Indian AI startup Sarvam AI has released a new version of its speech recognition model, Saaras V3, and claims it outperforms several widely used global systems on benchmarks focused on Indian languages and Indian-accented English.
According to the company, Saaras V3 surpasses models including Google’s Gemini 3 Pro, OpenAI’s GPT-4o Transcribe, Deepgram Nova-3, and ElevenLabs Scribe v2 on key datasets designed specifically for Indian speech.
Sarvam AI co-founder Pratyush Kumar shared the benchmark results in a post on X, along with comparison charts showing Saaras V3’s performance against competing models on the IndicVoices and Svarah datasets.
According to him, Saaras V3 achieved a lower word error rate (WER) than the other systems across the most widely used Indian languages in the IndicVoices benchmark.
On a subset covering the 10 most popular languages in the IndicVoices dataset:
Saaras V3 recorded a word error rate of about 19.3 per cent
Competing models, including Gemini 3 Pro, GPT-4o Transcribe, Deepgram Nova-3, and Scribe v2, posted higher error rates
Sarvam also stated that the performance gap widens further on the remaining languages in the dataset, many of which are lower-resource Indian languages.
The Svarah benchmark, which focuses on Indian-accented English from speakers across multiple Indian states, showed similar results.
According to figures shared by Sarvam, Saaras V3 again recorded the lowest word error rate among all compared systems, reinforcing its advantage on speech patterns common in India but often challenging for globally trained models.
Sarvam says Saaras V3 is built on a new architecture and now supports all 22 scheduled Indian languages, along with English. This expanded coverage reflects a deliberate focus on India’s linguistic diversity.
One of the most significant upgrades in Saaras V3 is native support for real-time, streaming speech recognition. Unlike batch-based systems that wait for an entire audio clip to finish, Saaras V3 can begin generating text while audio is still playing.
Sarvam says this allows the model to maintain accuracy close to batch mode while reducing latency, making it suitable for:
Live captions
Voice assistants
Call-centre tools
Real-time transcription
According to Sarvam’s technical blog, Saaras V3 was trained on more than one million hours of multilingual audio, covering:
Multiple Indian languages
Diverse accents
Varied recording conditions
The training process focused heavily on code-mixed speech and noisy audio, which are common in real-world Indian usage.
Training included:
Large-scale pre-training
Supervised fine-tuning
Reinforcement learning
Post-training steps to reduce long-tail errors and improve consistency across languages
Sarvam positions Saaras V3 as more than a simple transcription engine.
The model supports:
Automatic language detection
Word-level timestamps
Speaker diarisation, allowing it to separate and label different speakers in a conversation
These capabilities are designed for use cases such as:
Call analytics
Meeting transcripts
Media subtitling
Customer support and contact-centre workflows
Sarvam has also introduced multiple operating modes that allow developers to balance latency and accuracy. These range from a “fast” mode optimised for low time-to-first-token to more accuracy-focused modes where transcription quality is the top priority.
The Saaras V3 results build on Sarvam’s earlier benchmark disclosures around Sarvam Vision, its document-focused AI system.
Previously, the company said Sarvam Vision outperformed several general-purpose models on tasks such as:
Document OCR
Layout understanding
Multi-script Indian documents
These tests included challenges like reading-order detection, table parsing, and complex page layouts—areas where models trained primarily on Western and English-language data often struggle.

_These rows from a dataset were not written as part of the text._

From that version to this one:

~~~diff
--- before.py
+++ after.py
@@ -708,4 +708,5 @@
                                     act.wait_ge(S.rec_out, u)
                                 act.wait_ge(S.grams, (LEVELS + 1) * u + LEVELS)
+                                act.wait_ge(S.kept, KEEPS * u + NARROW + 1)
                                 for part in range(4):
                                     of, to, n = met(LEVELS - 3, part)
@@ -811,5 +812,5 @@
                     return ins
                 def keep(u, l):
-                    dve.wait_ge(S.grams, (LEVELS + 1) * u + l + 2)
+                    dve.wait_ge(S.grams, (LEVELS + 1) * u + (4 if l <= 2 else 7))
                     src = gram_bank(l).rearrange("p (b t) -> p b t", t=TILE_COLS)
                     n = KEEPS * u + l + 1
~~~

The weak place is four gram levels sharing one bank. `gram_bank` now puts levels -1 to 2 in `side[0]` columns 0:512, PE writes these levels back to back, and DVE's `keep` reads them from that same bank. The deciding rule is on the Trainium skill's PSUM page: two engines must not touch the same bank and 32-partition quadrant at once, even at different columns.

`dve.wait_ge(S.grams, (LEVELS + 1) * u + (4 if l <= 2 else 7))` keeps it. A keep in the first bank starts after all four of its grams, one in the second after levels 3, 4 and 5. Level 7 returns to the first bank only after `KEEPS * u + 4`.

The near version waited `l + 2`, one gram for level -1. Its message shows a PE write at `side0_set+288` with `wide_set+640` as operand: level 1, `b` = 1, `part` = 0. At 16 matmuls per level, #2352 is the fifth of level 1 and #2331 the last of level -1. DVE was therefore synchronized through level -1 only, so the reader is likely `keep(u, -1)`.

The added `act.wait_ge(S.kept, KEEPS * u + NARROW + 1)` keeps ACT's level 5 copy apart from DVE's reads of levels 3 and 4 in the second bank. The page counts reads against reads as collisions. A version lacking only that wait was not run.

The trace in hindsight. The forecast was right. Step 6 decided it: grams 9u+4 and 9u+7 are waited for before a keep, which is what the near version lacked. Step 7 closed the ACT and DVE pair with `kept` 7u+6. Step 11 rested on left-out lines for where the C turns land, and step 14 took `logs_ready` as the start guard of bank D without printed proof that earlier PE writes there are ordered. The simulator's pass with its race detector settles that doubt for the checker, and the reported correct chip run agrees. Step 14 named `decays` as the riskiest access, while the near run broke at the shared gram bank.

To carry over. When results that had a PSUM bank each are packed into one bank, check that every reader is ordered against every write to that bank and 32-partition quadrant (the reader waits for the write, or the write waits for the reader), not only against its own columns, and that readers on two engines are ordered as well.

Sarvam has argued that its task-specific design and training on Indian-language and Indian-format data explain the performance gap. Saaras V3 extends the same philosophy into speech recognition.

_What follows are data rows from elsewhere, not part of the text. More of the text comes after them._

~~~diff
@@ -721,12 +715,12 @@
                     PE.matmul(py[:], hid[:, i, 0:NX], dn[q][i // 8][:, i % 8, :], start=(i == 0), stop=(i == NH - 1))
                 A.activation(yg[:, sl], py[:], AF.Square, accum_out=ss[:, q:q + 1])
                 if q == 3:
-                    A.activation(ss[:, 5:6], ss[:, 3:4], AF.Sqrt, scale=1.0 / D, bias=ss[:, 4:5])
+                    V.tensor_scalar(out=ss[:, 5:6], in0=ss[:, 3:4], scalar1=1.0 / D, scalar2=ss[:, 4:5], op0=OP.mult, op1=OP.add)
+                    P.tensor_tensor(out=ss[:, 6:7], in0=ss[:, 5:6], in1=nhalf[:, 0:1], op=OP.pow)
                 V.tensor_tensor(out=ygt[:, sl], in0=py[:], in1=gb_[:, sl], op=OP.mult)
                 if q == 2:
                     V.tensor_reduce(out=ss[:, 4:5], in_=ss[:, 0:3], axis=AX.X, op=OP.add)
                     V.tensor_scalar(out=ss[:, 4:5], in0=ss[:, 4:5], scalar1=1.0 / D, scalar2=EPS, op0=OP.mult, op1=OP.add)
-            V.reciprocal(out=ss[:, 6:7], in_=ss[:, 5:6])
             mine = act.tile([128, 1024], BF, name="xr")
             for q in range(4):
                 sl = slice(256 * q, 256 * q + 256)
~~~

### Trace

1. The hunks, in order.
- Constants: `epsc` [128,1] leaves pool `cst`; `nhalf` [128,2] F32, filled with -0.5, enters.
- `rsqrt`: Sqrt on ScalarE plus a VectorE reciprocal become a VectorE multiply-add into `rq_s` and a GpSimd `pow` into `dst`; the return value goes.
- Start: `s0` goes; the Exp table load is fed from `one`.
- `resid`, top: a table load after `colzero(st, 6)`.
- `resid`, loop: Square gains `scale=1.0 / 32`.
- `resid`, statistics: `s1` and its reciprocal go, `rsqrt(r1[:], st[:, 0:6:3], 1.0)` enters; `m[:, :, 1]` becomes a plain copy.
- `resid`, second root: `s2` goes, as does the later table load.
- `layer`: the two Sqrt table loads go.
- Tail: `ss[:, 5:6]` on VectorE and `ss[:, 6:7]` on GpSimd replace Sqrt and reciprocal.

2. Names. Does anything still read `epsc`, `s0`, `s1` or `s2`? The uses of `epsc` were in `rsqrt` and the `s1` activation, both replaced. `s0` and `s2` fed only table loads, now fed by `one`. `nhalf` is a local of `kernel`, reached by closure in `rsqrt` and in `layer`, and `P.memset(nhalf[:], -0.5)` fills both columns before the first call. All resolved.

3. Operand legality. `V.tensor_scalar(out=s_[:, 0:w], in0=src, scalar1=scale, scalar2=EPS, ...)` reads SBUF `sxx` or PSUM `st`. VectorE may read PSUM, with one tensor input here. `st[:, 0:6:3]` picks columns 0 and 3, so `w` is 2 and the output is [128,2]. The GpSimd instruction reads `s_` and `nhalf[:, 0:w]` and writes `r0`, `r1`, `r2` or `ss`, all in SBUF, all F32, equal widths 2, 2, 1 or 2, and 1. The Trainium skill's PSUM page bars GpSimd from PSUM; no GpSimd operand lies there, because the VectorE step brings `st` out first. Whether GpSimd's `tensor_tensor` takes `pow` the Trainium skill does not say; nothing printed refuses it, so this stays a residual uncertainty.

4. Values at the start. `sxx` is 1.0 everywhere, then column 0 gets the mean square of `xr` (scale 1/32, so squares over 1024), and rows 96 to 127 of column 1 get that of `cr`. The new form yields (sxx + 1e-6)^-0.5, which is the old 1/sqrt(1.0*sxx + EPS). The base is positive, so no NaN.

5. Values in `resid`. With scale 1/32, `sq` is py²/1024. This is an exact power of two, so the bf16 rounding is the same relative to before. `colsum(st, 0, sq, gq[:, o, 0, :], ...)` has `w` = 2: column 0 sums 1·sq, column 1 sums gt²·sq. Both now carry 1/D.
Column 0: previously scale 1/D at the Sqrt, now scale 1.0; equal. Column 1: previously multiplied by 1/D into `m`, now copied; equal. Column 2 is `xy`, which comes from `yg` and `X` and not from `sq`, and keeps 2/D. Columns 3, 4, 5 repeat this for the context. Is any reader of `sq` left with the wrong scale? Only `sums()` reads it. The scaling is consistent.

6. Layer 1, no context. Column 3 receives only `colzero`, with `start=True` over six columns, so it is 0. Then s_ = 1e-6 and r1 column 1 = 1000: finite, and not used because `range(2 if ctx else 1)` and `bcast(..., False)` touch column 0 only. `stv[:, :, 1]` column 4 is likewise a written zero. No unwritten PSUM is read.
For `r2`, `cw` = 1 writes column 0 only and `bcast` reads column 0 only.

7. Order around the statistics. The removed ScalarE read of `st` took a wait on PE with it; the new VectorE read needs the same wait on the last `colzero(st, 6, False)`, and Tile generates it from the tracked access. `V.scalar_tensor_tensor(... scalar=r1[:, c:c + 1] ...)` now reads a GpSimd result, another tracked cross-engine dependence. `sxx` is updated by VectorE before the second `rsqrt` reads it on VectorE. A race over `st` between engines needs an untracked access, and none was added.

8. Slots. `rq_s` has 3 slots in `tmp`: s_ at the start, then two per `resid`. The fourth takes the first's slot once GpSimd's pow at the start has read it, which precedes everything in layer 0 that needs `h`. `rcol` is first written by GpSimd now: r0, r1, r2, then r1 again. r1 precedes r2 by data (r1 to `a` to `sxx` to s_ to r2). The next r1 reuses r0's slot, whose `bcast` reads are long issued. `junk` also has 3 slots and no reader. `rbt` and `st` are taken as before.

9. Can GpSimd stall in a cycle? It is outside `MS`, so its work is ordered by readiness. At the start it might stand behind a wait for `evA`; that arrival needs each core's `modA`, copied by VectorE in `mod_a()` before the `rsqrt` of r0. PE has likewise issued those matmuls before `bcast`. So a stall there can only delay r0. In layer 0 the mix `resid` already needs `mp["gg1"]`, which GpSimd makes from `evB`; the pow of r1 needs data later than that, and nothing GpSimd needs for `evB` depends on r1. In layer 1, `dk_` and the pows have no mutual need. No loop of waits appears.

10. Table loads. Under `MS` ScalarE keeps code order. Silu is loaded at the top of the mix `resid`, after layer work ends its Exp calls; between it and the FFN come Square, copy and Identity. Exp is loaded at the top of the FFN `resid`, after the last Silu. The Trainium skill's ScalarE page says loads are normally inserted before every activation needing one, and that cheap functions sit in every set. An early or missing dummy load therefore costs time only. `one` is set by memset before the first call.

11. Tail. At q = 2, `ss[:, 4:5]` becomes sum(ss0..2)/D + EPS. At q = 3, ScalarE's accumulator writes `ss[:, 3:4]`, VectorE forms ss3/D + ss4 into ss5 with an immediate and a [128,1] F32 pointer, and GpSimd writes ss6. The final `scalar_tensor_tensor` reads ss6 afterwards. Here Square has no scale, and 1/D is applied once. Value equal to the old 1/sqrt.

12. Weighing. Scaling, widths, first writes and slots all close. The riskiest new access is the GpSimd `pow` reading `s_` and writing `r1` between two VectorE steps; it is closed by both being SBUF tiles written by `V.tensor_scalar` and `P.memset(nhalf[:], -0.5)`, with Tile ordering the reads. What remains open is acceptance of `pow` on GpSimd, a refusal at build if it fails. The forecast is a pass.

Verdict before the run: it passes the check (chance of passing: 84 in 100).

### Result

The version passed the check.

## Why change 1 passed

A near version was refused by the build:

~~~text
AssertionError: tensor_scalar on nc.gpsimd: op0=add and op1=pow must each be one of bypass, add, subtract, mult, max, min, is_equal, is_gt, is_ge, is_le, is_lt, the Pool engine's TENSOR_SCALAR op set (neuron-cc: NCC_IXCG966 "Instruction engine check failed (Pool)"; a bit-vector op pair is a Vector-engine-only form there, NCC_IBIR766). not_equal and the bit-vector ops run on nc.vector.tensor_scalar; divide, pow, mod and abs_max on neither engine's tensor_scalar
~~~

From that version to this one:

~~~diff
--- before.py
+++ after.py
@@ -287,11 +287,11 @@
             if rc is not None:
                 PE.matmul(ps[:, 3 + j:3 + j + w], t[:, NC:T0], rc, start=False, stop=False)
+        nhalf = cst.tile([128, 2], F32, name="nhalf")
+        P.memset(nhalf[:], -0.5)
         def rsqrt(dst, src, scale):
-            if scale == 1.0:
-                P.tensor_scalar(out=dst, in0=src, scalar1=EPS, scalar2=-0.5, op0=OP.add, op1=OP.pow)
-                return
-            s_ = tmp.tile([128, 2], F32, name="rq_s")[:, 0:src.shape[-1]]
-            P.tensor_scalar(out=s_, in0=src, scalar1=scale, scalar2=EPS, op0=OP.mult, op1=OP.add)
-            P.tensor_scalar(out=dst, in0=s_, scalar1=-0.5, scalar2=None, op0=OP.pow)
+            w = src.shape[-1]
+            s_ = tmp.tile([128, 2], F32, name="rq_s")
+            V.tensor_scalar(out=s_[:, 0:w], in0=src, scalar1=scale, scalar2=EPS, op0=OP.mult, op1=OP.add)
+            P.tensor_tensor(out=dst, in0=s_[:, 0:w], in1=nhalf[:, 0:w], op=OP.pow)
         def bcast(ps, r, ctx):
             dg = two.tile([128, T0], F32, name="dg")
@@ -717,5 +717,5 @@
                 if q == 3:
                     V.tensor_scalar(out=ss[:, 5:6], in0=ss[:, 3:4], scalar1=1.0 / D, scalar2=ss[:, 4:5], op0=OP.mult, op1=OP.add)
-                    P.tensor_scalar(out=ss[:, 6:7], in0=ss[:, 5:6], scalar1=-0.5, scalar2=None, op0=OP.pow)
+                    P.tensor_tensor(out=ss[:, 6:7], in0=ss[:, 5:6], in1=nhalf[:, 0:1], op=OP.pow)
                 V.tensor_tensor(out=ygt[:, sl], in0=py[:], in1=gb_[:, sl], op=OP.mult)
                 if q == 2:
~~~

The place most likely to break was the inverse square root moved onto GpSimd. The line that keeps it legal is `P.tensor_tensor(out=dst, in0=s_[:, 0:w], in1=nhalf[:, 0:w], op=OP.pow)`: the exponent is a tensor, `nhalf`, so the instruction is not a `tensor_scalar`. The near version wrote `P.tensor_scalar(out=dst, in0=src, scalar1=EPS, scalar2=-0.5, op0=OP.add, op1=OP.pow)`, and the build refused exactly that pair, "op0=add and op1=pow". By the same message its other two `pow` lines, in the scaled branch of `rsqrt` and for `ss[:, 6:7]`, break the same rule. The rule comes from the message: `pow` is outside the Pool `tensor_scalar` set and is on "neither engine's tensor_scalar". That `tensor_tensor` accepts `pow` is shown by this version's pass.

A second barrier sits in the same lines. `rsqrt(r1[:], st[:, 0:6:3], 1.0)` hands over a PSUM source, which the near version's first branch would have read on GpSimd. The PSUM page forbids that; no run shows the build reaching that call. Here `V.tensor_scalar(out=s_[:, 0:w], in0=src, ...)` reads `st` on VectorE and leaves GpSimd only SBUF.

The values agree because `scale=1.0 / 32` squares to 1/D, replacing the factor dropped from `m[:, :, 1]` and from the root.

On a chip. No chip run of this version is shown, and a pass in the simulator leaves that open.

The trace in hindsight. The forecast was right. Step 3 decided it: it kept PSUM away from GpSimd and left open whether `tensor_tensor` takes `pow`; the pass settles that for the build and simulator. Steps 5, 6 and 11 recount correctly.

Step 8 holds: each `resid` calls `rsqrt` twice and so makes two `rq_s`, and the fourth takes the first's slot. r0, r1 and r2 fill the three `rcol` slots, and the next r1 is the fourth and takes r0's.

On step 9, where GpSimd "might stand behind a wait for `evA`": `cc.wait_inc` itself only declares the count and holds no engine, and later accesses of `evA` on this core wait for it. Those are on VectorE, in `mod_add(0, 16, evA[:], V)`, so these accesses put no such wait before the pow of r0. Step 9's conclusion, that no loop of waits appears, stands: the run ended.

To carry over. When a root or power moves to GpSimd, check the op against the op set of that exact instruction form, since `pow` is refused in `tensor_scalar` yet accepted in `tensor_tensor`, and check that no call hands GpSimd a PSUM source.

Sarvam AI is a Bengaluru-based startup focused on building speech, language, and multimodal AI systems for Indian use cases.

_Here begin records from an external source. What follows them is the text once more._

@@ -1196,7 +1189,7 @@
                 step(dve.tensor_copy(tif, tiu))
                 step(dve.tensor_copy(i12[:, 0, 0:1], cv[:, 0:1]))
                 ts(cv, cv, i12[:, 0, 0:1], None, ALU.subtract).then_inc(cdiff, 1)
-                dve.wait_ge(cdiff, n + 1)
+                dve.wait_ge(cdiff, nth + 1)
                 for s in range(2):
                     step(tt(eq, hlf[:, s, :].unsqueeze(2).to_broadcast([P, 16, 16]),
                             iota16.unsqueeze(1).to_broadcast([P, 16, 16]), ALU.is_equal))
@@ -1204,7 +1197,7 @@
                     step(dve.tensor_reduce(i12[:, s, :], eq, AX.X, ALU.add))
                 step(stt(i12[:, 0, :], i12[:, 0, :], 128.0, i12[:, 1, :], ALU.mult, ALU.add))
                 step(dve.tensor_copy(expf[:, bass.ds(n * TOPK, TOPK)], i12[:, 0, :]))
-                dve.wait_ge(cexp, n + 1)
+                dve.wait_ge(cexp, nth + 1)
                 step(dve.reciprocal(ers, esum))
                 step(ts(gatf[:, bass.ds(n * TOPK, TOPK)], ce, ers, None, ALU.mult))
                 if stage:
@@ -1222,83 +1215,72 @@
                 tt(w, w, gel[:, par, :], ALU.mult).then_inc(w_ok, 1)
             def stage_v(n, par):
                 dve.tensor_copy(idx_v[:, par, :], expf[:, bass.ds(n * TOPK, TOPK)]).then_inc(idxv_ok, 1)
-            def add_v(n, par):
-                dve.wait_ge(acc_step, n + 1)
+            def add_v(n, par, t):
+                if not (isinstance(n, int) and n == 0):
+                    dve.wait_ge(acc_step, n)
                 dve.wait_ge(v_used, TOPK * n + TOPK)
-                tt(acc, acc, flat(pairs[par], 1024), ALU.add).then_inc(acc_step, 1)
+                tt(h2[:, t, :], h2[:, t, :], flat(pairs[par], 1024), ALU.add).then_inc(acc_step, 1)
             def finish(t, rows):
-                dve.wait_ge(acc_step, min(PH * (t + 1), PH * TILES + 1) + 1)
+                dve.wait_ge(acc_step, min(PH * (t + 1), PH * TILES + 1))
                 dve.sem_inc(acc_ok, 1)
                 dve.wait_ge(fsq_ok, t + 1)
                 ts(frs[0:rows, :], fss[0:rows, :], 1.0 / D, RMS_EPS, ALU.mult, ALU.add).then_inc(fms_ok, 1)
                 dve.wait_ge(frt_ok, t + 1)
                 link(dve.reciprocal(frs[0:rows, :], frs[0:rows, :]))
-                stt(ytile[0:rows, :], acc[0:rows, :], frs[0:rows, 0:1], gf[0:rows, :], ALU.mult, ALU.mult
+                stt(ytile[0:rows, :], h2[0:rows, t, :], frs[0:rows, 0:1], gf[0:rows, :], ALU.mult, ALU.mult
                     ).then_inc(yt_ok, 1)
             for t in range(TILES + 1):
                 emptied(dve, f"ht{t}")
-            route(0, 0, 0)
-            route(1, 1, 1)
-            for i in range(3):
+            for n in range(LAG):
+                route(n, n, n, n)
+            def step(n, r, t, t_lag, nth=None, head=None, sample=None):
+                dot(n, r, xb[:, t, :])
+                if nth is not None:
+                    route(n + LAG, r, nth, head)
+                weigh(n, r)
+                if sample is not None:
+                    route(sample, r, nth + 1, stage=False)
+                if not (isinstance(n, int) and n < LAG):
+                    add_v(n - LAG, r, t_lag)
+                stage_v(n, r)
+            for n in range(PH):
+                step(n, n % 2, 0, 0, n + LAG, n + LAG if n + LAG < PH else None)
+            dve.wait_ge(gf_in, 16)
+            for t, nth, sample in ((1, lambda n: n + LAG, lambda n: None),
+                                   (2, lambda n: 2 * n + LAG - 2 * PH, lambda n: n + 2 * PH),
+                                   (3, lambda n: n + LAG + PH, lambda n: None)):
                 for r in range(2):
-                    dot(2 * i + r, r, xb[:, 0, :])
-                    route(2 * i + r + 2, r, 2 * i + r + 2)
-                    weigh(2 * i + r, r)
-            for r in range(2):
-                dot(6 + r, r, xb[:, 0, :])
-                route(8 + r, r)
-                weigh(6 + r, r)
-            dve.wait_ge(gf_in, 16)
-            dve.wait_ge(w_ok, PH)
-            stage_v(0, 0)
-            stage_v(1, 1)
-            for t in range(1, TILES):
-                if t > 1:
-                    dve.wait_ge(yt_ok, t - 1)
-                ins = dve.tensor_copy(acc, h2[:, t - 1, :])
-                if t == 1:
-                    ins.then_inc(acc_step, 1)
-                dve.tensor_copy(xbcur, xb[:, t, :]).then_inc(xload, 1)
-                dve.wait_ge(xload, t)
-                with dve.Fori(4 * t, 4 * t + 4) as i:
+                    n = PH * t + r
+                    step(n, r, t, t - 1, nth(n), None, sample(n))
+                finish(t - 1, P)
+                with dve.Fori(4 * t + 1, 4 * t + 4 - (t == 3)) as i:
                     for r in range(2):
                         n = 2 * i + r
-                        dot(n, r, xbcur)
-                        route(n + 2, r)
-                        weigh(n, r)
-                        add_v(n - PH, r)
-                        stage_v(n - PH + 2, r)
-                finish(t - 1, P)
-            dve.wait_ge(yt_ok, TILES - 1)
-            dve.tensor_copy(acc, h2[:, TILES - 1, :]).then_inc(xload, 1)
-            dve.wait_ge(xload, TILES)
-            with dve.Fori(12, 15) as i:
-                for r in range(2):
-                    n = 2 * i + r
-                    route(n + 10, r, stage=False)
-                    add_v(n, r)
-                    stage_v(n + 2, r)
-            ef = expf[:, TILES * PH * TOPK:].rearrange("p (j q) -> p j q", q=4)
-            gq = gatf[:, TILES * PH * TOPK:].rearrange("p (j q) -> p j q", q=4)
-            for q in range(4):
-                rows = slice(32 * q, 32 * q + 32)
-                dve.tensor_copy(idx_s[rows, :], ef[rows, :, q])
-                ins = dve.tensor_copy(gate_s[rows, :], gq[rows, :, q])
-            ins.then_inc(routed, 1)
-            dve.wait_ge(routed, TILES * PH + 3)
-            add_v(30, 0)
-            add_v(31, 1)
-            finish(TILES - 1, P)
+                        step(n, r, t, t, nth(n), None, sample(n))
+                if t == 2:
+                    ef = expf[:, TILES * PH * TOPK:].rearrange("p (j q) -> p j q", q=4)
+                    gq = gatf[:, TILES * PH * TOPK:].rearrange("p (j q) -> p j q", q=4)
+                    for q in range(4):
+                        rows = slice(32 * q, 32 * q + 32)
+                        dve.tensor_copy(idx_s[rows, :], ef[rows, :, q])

Rather than creating a single general-purpose chatbot, the company develops task-specific models, including:
Saaras – speech recognition
Bulbul – text-to-speech for Indian languages
Saarika – speech-to-text transcription
Mayura – text translation
Sarvam-M – multilingual reasoning language model
On the vision side, Sarvam Vision focuses on document understanding, while Samvaad is a voice-based conversational application built on top of Sarvam’s speech and language stack.
Sarvam AI is also one of the 12 startups selected under the Indian government’s IndiaAI mission to help develop indigenous multilingual and multimodal large language models.